- **Problem**: When the line containing "The changed kernel took 4448.95" is found in the data below, copy it and each line after it through the line containing "- The worth", exactly and with no others.

[Stored data entries]
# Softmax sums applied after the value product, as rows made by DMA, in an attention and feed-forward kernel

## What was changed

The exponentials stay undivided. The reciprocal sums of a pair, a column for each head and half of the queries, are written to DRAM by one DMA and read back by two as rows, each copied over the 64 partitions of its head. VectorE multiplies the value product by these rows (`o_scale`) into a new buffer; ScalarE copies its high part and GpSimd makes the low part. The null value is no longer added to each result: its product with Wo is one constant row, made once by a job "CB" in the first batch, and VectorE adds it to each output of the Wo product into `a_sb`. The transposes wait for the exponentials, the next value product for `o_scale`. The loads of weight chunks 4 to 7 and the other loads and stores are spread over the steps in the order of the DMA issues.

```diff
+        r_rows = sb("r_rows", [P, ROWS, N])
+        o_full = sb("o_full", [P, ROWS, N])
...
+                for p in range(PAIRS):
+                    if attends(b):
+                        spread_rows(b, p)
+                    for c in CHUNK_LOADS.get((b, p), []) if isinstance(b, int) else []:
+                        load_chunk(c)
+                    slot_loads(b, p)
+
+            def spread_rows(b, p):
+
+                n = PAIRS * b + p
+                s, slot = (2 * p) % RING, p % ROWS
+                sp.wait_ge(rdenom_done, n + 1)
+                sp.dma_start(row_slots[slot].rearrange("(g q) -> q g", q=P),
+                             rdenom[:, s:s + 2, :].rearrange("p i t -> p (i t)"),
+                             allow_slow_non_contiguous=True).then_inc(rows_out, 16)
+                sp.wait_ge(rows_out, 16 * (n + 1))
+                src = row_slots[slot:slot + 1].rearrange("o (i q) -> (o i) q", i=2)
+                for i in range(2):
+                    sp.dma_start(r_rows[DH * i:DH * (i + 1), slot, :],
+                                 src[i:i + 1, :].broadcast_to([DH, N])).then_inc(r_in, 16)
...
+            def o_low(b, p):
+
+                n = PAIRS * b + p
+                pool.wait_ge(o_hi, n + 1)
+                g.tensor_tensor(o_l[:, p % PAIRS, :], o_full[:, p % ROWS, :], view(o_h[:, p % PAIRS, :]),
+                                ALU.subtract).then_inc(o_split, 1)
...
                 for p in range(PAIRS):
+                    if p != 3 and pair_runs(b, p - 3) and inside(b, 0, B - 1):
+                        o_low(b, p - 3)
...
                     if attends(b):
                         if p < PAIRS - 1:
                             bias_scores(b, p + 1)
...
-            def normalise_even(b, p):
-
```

...

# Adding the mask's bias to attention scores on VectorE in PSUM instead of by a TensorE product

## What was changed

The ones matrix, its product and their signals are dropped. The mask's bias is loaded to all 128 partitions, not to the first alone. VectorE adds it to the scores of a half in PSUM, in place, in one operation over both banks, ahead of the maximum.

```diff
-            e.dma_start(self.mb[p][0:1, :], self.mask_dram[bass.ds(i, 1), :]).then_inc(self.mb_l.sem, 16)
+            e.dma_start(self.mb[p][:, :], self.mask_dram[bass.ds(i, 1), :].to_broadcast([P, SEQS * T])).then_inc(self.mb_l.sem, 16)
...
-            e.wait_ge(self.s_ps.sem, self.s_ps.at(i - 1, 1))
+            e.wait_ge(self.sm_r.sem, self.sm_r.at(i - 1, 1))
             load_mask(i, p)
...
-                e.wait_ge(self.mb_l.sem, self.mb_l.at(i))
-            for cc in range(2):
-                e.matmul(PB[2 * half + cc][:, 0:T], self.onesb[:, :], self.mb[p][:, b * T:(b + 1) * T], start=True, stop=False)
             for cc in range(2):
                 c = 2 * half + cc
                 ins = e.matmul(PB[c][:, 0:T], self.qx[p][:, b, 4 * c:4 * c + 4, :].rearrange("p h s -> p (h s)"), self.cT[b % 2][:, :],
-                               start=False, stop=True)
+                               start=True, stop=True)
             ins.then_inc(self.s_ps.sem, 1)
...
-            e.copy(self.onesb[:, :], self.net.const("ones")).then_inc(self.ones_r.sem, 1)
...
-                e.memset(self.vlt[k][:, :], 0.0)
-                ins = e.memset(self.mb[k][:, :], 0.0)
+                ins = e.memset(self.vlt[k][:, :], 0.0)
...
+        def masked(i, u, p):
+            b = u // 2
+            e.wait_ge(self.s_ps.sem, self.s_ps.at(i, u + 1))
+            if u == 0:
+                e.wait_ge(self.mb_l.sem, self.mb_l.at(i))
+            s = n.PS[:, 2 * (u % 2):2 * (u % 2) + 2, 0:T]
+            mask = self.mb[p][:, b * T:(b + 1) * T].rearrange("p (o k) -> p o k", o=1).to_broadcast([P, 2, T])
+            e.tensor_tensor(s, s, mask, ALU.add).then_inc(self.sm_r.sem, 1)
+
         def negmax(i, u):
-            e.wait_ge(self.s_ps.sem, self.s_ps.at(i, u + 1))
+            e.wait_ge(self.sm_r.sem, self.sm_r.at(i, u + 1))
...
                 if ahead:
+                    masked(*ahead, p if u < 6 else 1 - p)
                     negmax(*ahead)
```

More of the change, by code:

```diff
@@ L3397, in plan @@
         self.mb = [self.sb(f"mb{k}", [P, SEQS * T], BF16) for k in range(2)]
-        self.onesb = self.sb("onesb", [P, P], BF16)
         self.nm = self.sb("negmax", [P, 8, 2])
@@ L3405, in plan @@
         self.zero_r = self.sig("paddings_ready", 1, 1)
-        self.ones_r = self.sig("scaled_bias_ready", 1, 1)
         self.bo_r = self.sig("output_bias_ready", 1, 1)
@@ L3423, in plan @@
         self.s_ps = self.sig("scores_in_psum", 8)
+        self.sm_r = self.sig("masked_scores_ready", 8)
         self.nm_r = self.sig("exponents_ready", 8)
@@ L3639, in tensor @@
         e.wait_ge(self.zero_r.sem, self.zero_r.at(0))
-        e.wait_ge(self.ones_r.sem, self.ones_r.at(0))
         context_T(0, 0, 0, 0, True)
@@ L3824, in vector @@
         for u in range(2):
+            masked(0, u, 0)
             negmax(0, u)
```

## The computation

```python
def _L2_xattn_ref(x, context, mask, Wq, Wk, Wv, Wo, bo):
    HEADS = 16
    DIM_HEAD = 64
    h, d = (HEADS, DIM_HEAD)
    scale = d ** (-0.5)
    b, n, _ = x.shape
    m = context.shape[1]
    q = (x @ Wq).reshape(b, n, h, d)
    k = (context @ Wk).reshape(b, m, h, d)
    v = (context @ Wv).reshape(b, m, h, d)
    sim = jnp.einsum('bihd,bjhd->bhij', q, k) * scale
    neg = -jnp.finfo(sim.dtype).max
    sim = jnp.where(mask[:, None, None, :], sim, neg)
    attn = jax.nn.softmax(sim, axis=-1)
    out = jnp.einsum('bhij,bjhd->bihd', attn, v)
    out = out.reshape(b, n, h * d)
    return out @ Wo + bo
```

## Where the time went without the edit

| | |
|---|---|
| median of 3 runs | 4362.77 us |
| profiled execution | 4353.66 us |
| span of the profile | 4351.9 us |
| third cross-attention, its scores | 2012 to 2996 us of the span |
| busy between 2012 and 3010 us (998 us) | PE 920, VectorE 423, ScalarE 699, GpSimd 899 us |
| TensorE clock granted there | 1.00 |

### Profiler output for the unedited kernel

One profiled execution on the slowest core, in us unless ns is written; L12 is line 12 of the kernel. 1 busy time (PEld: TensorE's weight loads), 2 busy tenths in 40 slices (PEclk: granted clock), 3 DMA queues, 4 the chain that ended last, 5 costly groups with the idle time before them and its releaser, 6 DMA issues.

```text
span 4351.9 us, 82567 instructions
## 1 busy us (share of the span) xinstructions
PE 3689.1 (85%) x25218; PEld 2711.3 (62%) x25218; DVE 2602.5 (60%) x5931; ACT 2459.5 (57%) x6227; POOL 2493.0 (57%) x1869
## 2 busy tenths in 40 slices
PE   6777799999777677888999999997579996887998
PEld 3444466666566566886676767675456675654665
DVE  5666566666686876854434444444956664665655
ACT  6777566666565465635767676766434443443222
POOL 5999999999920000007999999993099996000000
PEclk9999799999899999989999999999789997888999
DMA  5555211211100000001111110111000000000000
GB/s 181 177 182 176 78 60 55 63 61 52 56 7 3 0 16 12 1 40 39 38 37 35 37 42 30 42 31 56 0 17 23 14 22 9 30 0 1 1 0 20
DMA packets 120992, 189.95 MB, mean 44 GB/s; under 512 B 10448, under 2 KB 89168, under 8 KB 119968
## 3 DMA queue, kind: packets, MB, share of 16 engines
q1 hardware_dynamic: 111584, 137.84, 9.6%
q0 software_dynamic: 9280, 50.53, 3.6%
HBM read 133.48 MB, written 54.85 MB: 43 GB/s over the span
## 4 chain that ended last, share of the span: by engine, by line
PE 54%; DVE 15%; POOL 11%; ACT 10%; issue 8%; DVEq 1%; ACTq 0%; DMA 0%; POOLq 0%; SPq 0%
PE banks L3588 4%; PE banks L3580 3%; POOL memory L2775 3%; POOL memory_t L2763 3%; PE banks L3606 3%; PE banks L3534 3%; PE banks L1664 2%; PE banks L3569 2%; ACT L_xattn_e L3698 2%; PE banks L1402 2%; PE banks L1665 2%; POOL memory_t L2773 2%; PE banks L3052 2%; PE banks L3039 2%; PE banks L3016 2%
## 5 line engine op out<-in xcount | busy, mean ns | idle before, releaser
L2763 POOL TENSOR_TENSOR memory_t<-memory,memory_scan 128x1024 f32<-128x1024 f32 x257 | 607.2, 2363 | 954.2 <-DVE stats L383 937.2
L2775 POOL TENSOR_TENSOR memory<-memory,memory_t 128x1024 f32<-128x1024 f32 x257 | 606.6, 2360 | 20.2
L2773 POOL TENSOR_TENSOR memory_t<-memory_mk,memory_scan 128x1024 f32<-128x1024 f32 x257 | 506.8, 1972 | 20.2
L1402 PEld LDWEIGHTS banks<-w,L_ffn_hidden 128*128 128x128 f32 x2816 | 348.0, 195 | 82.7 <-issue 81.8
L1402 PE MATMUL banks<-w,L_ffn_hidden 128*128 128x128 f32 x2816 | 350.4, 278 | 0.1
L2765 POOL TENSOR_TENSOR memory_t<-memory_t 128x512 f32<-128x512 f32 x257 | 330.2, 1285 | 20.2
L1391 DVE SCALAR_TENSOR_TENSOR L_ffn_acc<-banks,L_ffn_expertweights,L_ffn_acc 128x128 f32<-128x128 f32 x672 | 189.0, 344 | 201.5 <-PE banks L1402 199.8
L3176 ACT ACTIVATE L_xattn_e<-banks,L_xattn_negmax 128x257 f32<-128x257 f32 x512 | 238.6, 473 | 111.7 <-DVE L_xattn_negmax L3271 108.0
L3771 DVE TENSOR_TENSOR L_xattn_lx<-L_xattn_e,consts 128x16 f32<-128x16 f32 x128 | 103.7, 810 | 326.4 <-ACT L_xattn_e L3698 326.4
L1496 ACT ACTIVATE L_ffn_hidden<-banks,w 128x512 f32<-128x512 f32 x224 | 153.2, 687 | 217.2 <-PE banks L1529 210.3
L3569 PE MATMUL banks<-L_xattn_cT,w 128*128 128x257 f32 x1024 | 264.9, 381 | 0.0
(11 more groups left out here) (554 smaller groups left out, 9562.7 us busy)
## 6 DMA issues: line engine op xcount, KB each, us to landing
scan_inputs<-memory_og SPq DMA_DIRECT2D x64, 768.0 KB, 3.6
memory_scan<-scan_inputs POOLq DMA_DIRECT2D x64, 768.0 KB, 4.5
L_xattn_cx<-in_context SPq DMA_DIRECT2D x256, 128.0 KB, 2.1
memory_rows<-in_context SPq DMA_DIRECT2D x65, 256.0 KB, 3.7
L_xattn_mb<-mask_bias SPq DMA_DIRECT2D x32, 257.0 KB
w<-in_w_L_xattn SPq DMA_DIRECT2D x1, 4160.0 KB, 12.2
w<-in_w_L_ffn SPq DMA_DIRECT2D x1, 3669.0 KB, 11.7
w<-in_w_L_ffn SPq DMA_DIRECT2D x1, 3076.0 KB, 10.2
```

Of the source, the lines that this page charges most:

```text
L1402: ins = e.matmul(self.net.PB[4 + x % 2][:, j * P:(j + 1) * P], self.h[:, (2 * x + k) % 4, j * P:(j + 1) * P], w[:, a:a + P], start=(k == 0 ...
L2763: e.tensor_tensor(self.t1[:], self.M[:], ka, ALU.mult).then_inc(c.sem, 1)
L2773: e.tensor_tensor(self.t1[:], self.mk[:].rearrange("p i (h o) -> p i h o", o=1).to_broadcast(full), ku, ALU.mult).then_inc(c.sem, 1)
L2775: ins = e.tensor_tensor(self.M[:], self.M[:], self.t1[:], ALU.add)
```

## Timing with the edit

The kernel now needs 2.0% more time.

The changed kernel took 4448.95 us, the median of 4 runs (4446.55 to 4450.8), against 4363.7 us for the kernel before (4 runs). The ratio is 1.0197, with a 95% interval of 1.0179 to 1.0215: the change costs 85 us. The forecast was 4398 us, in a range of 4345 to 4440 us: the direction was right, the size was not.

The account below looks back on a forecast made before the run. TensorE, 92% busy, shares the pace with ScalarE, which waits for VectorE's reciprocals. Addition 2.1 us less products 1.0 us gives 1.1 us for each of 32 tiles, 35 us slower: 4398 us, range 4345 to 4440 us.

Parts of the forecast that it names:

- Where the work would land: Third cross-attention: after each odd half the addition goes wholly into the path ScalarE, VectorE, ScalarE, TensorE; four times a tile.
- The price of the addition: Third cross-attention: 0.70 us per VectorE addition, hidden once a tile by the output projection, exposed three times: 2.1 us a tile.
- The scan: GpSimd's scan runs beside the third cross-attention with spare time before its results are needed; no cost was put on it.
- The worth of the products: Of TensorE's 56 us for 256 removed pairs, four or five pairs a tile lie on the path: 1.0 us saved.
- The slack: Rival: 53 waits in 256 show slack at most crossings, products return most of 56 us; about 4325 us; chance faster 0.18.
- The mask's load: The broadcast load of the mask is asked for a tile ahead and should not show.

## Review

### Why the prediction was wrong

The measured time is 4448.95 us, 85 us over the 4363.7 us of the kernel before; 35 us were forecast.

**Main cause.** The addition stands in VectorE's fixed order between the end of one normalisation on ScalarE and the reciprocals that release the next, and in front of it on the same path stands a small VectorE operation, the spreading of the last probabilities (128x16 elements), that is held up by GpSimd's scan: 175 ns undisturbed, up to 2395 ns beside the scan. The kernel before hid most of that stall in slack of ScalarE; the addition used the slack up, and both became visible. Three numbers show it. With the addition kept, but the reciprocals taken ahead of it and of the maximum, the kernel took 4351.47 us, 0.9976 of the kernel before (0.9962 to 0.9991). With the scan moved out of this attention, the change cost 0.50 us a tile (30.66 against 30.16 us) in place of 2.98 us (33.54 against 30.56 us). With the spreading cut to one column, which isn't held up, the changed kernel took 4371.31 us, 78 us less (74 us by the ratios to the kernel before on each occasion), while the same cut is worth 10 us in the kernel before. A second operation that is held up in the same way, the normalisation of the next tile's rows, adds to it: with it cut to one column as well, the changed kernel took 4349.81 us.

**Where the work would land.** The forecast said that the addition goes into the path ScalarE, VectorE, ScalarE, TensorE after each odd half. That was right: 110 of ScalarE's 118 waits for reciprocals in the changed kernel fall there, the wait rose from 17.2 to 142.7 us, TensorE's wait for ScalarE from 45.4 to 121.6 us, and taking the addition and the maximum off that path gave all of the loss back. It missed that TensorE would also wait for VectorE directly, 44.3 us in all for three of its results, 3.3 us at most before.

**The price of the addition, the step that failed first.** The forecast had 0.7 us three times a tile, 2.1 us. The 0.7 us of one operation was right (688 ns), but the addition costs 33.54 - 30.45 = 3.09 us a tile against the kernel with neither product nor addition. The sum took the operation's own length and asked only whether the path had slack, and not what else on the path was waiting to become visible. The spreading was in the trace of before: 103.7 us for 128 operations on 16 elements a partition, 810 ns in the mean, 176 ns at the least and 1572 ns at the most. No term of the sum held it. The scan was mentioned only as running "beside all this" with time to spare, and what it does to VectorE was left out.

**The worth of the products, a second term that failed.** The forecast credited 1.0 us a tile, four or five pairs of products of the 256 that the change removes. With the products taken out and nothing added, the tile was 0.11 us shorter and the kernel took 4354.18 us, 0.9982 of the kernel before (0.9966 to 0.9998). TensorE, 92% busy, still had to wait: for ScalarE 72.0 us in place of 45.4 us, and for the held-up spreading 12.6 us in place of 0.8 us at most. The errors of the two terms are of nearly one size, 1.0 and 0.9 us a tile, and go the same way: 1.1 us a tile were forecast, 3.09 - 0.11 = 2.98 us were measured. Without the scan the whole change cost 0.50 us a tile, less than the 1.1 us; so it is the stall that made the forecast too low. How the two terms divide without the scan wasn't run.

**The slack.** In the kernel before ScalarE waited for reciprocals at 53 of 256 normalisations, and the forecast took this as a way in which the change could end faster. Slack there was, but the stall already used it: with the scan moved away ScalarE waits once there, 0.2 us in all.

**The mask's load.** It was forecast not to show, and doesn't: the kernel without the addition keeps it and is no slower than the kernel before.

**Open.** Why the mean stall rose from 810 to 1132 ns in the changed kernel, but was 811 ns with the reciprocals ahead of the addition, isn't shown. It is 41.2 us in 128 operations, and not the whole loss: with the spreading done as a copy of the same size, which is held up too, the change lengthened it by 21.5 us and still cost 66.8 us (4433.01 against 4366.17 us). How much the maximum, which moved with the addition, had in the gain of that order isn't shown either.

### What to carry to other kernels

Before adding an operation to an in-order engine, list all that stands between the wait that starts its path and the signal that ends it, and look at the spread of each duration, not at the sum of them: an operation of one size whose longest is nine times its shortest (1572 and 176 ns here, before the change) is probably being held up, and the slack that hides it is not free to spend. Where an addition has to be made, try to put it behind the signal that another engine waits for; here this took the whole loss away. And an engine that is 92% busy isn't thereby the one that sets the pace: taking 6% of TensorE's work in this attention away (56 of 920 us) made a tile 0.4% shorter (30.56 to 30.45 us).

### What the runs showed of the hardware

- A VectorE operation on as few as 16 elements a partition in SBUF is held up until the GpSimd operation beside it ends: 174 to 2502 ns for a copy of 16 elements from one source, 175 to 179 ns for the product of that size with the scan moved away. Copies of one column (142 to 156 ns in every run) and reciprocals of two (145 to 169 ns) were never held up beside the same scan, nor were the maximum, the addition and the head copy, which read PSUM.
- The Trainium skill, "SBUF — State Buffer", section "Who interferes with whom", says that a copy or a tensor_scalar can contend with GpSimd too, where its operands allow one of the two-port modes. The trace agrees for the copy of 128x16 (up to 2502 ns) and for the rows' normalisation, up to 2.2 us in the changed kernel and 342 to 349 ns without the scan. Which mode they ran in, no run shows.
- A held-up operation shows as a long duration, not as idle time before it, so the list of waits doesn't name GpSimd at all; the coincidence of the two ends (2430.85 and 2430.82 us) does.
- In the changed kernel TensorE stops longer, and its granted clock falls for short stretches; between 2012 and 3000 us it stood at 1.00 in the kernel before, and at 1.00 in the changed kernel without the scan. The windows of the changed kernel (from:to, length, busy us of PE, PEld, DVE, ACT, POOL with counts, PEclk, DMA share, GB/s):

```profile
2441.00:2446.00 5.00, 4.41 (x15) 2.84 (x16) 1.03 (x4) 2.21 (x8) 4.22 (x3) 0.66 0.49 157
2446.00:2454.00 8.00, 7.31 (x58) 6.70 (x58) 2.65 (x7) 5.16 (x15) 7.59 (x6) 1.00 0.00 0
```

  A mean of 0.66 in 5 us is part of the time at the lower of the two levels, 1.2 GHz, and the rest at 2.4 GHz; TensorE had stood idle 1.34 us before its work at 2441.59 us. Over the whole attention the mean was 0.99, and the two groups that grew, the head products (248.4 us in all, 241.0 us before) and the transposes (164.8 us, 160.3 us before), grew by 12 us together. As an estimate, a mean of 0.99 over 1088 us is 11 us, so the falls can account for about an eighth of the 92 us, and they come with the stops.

- **Written response**:
The changed kernel took 4448.95 us, the median of 4 runs (4446.55 to 4450.8), against 4363.7 us for the kernel before (4 runs). The ratio is 1.0197, with a 95% interval of 1.0179 to 1.0215: the change costs 85 us. The forecast was 4398 us, in a range of 4345 to 4440 us: the direction was right, the size was not.

The account below looks back on a forecast made before the run. TensorE, 92% busy, shares the pace with ScalarE, which waits for VectorE's reciprocals. Addition 2.1 us less products 1.0 us gives 1.1 us for each of 32 tiles, 35 us slower: 4398 us, range 4345 to 4440 us.

Parts of the forecast that it names:

- Where the work would land: Third cross-attention: after each odd half the addition goes wholly into the path ScalarE, VectorE, ScalarE, TensorE; four times a tile.
- The price of the addition: Third cross-attention: 0.70 us per VectorE addition, hidden once a tile by the output projection, exposed three times: 2.1 us a tile.
- The scan: GpSimd's scan runs beside the third cross-attention with spare time before its results are needed; no cost was put on it.
- The worth of the products: Of TensorE's 56 us for 256 removed pairs, four or five pairs a tile lie on the path: 1.0 us saved.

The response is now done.